==== THE DATA
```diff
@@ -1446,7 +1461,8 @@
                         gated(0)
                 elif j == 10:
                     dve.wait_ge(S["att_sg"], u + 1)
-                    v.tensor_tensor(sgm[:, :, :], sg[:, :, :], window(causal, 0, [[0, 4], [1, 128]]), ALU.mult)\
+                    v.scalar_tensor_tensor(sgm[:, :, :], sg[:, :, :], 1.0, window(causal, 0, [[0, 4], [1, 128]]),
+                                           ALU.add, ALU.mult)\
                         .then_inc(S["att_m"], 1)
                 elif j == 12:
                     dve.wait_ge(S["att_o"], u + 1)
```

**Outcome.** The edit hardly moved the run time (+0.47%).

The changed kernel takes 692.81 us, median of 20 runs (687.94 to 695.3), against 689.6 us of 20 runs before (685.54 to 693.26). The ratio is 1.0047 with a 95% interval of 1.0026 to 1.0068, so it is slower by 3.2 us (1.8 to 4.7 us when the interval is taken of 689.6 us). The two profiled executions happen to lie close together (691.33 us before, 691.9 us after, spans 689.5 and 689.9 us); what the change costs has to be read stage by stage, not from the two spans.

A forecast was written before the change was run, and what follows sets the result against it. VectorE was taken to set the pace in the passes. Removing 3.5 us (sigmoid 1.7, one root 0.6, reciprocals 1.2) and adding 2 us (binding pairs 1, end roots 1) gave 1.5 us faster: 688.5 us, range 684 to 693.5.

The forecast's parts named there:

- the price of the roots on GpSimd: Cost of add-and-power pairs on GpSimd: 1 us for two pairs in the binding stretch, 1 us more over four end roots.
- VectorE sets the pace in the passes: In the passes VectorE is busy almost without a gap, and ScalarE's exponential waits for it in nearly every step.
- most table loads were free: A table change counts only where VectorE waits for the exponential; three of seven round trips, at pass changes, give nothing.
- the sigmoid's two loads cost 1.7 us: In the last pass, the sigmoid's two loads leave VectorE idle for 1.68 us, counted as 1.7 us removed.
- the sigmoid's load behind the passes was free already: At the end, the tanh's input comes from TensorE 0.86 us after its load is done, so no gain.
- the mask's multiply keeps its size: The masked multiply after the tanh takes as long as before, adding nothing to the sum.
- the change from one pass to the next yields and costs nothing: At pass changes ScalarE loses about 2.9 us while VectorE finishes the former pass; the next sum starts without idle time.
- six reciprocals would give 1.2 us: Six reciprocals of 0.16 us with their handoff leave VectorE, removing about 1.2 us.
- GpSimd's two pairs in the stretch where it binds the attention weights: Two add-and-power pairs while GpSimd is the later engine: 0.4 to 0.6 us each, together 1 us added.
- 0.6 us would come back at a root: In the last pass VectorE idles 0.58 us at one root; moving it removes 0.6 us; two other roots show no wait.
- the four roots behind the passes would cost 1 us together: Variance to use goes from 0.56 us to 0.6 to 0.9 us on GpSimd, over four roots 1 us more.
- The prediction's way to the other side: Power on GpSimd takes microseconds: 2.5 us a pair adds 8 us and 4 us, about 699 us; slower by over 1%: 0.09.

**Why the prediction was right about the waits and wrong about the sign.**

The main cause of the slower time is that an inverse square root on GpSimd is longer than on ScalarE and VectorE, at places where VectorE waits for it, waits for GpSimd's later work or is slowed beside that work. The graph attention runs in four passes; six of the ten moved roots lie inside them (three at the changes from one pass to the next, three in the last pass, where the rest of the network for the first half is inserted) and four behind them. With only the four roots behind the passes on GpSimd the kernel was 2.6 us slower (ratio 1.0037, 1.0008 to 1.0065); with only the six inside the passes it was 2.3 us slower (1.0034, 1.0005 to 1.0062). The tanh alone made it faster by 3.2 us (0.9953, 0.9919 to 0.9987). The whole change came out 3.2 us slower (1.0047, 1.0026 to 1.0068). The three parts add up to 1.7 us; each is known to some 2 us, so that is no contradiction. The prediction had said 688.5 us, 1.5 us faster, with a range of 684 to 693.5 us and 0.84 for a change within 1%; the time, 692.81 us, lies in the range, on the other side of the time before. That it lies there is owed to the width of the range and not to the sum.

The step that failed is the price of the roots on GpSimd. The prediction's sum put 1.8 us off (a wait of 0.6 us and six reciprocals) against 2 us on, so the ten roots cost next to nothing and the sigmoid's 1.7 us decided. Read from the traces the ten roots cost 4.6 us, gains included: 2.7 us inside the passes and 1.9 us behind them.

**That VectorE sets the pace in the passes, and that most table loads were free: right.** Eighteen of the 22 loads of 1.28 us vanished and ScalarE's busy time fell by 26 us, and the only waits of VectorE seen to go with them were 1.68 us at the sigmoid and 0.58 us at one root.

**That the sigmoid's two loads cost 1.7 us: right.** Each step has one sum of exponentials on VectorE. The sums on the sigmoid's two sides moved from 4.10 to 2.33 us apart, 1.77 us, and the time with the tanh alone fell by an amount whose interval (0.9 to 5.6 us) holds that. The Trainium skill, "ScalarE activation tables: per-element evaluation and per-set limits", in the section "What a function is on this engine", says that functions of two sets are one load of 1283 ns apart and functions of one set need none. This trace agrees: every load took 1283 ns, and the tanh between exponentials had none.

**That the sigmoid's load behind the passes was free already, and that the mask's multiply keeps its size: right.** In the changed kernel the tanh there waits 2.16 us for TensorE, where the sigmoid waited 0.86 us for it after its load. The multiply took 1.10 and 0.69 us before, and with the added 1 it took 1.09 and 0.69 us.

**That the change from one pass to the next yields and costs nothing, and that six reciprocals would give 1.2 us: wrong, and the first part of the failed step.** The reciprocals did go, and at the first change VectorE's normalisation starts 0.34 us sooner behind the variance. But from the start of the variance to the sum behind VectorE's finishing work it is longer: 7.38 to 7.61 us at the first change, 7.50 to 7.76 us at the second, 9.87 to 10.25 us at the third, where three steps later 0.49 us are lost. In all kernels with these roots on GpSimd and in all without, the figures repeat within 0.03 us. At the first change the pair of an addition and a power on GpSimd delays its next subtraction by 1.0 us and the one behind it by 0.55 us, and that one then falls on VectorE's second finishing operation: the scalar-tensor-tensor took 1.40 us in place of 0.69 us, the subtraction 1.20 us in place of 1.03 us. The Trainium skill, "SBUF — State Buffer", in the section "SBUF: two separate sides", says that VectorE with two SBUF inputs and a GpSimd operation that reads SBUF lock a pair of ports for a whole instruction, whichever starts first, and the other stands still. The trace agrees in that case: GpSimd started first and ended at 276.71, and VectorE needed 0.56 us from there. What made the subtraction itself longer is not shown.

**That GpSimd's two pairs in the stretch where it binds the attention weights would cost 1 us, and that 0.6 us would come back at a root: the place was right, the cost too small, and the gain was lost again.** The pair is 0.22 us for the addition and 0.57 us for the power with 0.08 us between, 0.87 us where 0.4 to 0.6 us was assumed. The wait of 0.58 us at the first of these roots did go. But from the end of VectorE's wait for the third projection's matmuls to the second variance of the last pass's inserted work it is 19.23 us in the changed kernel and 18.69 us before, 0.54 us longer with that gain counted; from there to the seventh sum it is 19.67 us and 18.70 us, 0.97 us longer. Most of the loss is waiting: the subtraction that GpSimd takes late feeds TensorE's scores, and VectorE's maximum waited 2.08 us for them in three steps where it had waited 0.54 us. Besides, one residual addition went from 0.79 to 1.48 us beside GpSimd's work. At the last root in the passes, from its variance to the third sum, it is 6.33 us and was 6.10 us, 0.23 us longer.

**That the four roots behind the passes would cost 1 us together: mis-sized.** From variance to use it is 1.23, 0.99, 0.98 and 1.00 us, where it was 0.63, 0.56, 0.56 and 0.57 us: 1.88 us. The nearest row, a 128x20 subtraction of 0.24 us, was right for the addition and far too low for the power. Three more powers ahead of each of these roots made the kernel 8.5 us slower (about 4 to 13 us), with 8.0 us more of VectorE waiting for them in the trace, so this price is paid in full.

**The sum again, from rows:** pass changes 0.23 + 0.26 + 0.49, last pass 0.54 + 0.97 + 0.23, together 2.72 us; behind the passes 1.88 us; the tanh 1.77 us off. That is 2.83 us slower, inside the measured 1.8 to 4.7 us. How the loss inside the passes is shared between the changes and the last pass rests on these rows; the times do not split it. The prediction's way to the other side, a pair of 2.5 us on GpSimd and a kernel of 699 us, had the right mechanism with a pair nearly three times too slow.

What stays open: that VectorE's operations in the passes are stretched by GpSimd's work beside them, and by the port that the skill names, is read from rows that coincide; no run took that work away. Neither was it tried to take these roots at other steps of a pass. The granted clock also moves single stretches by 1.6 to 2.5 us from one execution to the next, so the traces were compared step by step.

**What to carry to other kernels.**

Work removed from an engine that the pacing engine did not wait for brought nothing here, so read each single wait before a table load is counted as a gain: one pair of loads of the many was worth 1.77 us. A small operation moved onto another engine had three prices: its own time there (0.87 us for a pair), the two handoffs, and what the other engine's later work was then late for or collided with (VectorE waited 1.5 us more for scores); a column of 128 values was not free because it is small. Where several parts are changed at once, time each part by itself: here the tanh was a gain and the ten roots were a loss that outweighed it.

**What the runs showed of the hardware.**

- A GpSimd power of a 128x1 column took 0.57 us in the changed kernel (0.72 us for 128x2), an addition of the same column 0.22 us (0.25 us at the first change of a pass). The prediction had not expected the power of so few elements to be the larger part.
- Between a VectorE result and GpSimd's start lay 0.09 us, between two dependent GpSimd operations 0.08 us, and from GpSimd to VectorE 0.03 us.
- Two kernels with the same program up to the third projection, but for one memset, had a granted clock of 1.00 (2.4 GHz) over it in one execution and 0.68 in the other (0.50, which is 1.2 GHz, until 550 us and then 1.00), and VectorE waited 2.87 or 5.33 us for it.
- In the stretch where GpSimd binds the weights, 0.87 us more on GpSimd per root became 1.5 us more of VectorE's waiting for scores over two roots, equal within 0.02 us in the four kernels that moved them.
========
PROBLEM TO WORK ON
Your task is to quote the lines above, beginning with the first and ending with the one that holds "The changed kernel takes".

FINISHED TASK
```diff
@@ -1446,7 +1461,8 @@
                         gated(0)
                 elif j == 10:
                     dve.wait_ge(S["att_sg"], u + 1)
-                    v.tensor_tensor(sgm[:, :, :], sg[:, :, :], window(causal, 0, [[0, 4], [1, 128]]), ALU.mult)\
+                    v.scalar_tensor_tensor(sgm[:, :, :], sg[:, :, :], 1.0, window(causal, 0, [[0, 4], [1, 128]]),
+                                           ALU.add, ALU.mult)\
                         .then_inc(S["att_m"], 1)
                 elif j == 12:
                     dve.wait_ge(S["att_o"], u + 1)
```

**Outcome.** The edit hardly moved the run time (+0.47%).

The changed kernel takes 692.81 us, median of 20 runs (687.94 to 695.3), against 689.6 us of 20 runs before (685.54 to 693.26). The ratio is 1.0047 with a 95% interval of 1.0026 to 1.0068, so it is slower by 3.2 us (1.8 to 4.7 us when the interval is taken of 689.6 us). The two profiled executions happen to lie close together (691.33 us before, 691.9 us after, spans 689.5 and 689.9 us); what the change costs has to be read stage by stage, not from the two spans.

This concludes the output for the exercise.